As one of the original so-called meme stocks that tend to trade more on the basis of social media chatter than business fundamentals, with over 21% of its outstanding shares sold short, Bed Bath & Beyond retains a loyal following among internet traders looking for a short squeeze to occur.
While many meme stocks have dicey financials, making their long-term viability suspect, Bed Bath & Beyond has a decent chance of turning around its business. With new management and a revitalized board of directors, the home-goods retailer is now narrowly focused on its core businesses after having shed most of its operations that were tangential to that mission.
Underscoring that more hopeful outlook, Bed Bath & Beyond announced it had reopened its flagship store in New York City that was modernized to reflect its new outlook.
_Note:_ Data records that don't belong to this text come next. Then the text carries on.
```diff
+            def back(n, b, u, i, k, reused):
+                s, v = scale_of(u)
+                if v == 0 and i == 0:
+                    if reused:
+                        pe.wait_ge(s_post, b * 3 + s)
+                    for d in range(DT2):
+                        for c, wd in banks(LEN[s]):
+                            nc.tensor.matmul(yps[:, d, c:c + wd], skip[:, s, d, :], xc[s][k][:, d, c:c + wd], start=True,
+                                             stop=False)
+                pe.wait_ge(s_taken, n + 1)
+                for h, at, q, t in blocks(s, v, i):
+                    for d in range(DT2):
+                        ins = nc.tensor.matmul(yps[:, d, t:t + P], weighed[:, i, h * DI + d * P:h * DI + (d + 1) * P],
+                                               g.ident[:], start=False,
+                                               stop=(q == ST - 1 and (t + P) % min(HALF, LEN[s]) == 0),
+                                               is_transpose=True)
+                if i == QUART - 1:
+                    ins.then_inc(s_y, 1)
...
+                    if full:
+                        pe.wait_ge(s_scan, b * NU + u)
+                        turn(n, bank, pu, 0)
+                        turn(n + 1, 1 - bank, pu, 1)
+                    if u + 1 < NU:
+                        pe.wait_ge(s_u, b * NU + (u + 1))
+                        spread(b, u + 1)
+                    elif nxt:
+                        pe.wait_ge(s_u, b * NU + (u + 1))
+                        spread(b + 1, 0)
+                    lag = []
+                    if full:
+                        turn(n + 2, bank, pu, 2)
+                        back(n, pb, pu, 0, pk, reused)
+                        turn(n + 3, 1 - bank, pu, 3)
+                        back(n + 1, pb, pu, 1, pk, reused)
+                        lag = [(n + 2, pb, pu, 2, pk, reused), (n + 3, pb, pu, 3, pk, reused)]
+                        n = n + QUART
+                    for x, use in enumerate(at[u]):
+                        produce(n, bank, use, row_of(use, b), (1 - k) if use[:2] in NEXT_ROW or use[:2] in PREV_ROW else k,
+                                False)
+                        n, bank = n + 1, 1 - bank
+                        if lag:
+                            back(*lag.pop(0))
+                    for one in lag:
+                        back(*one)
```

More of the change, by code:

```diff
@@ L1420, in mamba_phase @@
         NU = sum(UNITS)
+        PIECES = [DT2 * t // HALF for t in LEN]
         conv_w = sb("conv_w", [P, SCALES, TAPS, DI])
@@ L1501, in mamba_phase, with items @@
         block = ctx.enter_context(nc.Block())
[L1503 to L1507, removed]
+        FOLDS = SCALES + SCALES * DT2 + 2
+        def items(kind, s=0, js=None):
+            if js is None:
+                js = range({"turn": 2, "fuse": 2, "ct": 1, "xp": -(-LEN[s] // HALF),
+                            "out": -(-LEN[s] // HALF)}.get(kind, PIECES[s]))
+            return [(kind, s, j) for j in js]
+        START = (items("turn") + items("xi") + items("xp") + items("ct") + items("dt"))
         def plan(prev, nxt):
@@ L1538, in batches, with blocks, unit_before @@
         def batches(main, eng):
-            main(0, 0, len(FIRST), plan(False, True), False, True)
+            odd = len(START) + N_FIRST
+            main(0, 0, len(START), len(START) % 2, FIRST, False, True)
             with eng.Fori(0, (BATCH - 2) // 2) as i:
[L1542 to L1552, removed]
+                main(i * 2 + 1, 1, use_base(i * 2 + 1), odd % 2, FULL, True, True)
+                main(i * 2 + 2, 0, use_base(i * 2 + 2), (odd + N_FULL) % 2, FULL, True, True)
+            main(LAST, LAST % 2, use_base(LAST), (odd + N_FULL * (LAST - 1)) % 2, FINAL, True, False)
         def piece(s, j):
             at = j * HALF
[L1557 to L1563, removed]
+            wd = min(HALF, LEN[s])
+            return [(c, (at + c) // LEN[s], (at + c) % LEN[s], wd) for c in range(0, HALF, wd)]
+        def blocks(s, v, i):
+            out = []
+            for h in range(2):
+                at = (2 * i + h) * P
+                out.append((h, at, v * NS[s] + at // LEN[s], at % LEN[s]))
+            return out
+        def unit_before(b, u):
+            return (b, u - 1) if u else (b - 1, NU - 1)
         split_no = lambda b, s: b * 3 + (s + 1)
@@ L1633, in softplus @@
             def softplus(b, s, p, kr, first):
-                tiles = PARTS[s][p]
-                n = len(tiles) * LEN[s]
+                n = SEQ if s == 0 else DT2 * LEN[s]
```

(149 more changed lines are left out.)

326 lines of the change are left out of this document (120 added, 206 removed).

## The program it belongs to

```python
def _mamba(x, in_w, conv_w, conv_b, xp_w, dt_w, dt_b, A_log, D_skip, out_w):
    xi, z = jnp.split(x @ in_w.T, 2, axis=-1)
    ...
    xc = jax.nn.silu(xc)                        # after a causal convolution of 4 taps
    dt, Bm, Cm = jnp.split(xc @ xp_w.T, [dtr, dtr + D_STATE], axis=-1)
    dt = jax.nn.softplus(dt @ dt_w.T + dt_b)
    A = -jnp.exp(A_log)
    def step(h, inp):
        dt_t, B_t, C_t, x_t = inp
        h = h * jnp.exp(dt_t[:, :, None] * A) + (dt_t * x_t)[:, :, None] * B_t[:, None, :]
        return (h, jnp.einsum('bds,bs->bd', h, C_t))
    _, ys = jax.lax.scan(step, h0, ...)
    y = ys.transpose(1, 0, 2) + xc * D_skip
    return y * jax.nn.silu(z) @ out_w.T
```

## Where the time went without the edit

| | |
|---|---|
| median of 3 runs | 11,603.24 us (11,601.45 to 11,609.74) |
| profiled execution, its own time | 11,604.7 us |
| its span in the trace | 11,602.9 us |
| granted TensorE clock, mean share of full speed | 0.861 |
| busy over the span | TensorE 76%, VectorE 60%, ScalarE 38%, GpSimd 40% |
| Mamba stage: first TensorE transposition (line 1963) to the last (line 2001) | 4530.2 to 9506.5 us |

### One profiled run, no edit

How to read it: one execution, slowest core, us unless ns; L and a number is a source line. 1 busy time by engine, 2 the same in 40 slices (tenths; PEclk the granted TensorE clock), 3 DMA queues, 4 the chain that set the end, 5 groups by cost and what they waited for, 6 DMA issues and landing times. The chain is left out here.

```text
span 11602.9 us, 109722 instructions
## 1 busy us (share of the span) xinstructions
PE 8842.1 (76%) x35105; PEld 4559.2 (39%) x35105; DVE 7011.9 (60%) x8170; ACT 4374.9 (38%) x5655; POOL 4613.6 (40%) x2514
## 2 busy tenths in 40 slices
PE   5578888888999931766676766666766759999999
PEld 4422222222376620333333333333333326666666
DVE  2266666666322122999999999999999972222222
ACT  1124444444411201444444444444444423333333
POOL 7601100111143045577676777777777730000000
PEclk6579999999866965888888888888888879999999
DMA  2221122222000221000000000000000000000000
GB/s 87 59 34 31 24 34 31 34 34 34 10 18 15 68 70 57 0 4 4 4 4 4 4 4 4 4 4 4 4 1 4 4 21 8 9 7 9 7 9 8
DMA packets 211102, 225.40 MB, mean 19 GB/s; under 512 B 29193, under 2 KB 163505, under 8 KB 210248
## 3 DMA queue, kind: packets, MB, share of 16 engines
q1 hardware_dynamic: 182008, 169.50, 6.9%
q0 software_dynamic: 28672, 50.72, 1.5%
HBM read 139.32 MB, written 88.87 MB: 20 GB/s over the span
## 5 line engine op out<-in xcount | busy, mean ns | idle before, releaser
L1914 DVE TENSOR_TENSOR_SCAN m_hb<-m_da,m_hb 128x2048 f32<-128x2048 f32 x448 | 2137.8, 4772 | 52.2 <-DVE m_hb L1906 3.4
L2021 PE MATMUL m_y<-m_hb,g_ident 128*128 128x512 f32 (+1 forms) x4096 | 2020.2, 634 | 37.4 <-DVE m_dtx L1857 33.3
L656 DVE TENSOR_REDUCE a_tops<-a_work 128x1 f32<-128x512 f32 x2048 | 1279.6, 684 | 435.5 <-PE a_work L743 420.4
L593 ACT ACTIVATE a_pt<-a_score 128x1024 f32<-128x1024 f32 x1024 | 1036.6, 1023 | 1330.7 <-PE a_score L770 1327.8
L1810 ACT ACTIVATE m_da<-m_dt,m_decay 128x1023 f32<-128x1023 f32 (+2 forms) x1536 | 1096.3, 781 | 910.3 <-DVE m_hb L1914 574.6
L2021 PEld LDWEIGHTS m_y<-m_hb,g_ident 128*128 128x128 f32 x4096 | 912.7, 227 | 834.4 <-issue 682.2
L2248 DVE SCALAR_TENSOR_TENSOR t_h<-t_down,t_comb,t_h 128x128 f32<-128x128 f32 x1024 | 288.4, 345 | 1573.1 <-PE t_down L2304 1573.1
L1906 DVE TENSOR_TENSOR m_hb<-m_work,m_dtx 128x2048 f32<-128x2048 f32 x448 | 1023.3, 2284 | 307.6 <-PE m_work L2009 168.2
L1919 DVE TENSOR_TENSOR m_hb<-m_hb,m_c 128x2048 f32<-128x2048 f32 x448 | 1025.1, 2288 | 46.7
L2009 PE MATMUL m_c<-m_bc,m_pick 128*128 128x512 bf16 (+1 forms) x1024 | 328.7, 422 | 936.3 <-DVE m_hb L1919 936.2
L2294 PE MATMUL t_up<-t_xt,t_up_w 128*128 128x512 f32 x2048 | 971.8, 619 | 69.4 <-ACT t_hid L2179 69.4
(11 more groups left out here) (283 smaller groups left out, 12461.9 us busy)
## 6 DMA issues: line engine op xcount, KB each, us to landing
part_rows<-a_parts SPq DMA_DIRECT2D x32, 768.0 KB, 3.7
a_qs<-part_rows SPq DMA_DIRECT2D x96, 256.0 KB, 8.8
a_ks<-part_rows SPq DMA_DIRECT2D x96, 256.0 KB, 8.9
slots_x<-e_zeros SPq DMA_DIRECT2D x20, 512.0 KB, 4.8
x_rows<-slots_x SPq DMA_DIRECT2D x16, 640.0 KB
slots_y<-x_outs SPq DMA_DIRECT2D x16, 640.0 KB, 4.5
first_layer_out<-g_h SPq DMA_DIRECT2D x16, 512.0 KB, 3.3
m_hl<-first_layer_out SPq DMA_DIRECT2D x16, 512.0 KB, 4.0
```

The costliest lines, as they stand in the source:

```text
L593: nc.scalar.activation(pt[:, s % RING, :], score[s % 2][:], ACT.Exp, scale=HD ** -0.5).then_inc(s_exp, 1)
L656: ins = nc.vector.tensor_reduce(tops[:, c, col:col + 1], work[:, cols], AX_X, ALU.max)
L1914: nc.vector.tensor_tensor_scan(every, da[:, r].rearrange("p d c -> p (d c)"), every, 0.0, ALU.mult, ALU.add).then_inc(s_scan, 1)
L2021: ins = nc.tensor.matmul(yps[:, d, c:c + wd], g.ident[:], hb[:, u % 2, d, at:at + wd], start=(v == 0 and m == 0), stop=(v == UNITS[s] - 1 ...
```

The store features more open sightlines, a better curated selection of merchandise, and in-store digital tools that can be accessed through the Bed Bath & Beyond mobile app.
Director Harriet Edelman’s open market purchase of stock is a vote of confidence the home-goods retailer will succeed in its transformation.
Bed Bath & Beyond continues to be a cash-generating champion, having already produced $62 million in free cash flow (FCF) this quarter and expecting it to grow much higher in the coming quarters.
That could get it back to the days not all that long ago when it was routinely producing over $1 billion annually in FCF. The home-goods retailer is still trading at a discounted value, going for less than 13 times earnings estimates, a fraction of its sales, and a bargain-basement 7 times FCF.